Later in November, the charges against the man were dismissed. If Beckmann reported the dismissal or apologized to Tlaib, it was not a big deal on his show. Requests for response from Beckmann’s station were not returned.
Beckmann is one of many in conservative media. Syndicated talk-show host Wayne Allyn Root referred to her party affiliation as “D-Hamas” and faulted her for her financial struggles.
“Loud-mouth, Trump-hating, America-hating, Israel-hating, capitalism-hating Tlaib is in trouble,” Root wrote. “. . . Tlaib doesn’t have $2,000 to make her rent and car payments or pay her child-care bills. . . . If these charges are proved, Tlaib is a fraud, crook and hypocrite.”
Mentors and colleagues
House Speaker Nancy Pelosi gave Tlaib some of the best advice when they talked at the beginning of the current session, Tlaib said.
“She said, ‘Focus on your district and center your work around your district,’” Tlaib said. “I’ve taken that advice.”
Although they are not close friends or allies on all issues, Tlaib said Pelosi “doesn’t take what I do personally.”
Tlaib rents a room in Washington, an expensive city, and keeps an apartment in Detroit. She flies in every weekend to see her sons and visit with constituents. The boys live with their father.
Asked whether she has time for a social life, Tlaib laughed and said she doesn’t and that most of her off hours in Washington involve House colleagues she calls “incredible sisters in service.”
They plan things like bridal showers, Tlaib said.
One of Tlaib’s closest friends in the House is Debbie Dingell, who represents Michigan’s 12th District, which adjoins Tlaib’s.
“They call us `Double Trouble,’” Tlaib said.
Their contrasting approaches were on display in early autumn at a ground-breaking for a park along the Rouge River near the Detroit-Dearborn border.
When both women grabbed shovels to help turn dirt for the official ground-breaking, Dingell began to tease Tlaib.
“Rashida, you don’t know how to dig!” Dingell said as bystanders giggled.
Tlaib glanced at her and dug in harder. “She’s so competitive!” Tlaib said of Dingell.
Daily touchstone with a 'big sister'
“We’re like sisters,” Dingell said. “We agree on some things. We disagree on some things. We have some pretty intense conversations.
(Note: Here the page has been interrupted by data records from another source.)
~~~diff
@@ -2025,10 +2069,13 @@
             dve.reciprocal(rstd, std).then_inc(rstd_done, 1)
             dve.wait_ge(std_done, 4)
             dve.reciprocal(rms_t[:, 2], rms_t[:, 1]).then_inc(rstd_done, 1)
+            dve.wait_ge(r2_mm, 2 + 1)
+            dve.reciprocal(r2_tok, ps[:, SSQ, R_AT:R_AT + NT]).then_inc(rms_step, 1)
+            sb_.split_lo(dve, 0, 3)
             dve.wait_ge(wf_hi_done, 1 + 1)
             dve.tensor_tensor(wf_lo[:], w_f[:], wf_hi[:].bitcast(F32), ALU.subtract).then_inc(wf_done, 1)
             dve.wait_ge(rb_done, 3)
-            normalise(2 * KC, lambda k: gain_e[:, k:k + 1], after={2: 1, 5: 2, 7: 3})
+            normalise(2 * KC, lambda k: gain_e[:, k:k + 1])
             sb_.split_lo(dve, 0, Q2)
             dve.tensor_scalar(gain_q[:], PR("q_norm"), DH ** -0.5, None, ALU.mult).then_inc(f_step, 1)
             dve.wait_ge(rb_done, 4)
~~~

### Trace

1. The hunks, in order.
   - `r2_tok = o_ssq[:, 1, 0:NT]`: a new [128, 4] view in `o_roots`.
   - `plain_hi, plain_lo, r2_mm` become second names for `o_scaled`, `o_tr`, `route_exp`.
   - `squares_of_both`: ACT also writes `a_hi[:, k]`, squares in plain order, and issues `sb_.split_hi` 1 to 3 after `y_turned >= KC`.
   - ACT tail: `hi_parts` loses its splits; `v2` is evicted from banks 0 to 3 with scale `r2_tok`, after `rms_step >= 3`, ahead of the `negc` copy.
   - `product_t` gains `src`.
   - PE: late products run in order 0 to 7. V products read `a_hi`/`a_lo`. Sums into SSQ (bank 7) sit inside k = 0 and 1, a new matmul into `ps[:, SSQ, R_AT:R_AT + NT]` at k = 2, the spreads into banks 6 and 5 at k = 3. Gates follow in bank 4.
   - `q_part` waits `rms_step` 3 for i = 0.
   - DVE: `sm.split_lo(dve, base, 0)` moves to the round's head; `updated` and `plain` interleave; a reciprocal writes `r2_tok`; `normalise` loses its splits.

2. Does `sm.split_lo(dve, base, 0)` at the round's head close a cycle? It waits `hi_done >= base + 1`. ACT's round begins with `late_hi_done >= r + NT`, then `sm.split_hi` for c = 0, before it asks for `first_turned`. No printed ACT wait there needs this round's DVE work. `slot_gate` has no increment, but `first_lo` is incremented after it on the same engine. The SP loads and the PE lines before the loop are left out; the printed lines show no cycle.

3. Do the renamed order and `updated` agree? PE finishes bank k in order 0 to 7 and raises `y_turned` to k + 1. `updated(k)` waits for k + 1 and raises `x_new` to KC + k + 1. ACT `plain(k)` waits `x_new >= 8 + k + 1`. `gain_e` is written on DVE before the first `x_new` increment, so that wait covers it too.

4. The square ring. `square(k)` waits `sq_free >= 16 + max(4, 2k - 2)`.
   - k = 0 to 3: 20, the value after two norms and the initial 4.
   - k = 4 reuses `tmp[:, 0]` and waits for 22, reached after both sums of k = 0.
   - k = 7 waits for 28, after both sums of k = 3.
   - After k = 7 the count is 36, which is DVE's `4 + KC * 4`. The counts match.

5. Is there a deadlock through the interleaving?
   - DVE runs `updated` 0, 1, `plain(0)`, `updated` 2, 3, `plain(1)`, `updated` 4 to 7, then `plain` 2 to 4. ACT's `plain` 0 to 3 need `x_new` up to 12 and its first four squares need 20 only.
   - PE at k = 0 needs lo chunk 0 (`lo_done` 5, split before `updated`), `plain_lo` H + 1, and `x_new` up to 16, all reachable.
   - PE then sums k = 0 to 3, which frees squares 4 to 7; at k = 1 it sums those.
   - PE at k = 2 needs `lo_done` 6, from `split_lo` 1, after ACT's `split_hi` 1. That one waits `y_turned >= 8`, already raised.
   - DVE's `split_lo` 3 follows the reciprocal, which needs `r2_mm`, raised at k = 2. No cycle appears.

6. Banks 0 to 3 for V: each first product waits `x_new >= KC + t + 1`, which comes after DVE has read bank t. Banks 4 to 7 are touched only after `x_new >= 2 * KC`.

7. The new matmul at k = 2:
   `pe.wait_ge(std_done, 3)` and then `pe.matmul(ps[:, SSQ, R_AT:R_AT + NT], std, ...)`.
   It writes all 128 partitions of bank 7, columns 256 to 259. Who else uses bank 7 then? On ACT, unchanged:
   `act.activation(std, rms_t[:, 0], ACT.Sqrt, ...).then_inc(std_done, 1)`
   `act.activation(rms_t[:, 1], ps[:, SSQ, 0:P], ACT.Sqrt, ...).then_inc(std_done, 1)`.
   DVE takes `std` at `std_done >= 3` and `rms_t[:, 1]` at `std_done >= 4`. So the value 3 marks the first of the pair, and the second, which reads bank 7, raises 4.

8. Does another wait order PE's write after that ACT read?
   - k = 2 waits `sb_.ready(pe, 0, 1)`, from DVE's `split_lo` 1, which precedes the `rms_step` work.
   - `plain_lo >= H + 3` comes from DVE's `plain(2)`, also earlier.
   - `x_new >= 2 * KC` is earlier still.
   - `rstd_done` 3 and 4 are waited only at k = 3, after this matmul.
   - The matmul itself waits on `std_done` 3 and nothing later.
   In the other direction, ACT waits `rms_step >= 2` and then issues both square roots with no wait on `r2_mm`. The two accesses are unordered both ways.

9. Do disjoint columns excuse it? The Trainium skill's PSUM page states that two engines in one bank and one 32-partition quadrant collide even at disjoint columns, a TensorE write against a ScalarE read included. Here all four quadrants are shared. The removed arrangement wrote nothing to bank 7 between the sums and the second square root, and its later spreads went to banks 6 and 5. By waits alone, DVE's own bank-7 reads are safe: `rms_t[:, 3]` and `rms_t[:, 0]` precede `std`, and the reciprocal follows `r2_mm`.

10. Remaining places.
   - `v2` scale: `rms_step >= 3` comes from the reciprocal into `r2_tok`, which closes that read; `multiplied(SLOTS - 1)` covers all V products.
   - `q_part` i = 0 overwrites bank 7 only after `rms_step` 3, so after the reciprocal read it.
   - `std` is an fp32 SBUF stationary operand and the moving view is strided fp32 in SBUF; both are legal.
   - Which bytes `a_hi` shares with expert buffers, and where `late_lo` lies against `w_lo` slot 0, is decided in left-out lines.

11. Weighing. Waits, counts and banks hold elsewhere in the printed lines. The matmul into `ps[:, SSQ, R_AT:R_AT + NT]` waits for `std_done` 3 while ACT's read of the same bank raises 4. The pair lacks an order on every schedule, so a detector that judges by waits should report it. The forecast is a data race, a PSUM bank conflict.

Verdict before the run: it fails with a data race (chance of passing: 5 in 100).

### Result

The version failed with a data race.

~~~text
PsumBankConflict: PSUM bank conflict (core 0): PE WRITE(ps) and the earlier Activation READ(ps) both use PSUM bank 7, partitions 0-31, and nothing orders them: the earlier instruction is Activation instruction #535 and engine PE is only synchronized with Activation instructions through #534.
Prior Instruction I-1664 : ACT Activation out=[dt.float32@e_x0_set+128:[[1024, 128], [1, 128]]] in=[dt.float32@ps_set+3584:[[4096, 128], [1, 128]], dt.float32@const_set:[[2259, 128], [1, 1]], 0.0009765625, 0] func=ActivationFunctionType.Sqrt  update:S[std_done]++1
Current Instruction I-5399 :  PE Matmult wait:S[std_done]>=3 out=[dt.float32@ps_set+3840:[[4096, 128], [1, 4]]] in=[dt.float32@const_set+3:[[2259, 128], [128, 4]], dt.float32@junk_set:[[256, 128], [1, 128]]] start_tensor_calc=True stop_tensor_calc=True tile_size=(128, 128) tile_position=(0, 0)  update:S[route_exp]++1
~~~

We have different life experiences, different perspectives, and we learn from each other. But we have each other’s backs.”
Asked how Tlaib might improve in her new role and what a big sister might advise, Dingell responded with measured words.
“She’s going to learn,” Dingell said. “We all learn how not to respond to people, what may offend some people, what may not. Rashida’s Rashida and if you’ve got a problem with Rashida, you go talk to Rashida. Don’t talk to Debbie.”
Tlaib said no workday in Washington feels complete until she speaks with Dingell, who reminds her of home. “We always talk about this,” she said. “She never tries to silence me or change me. She always says I shake the table.”
Another new table-shaker in Congress, Omar, gave Tlaib a silver bracelet engraved with the words “Mama Bear.”
Tlaib said she keeps it on her desk and puts it on when she is anxious.
Why “Mama Bear”?
“Because people can come after me, that’s OK,” Tlaib said. “But if they come after people I care about or love and respect, I’m very protective. I come out roaring.”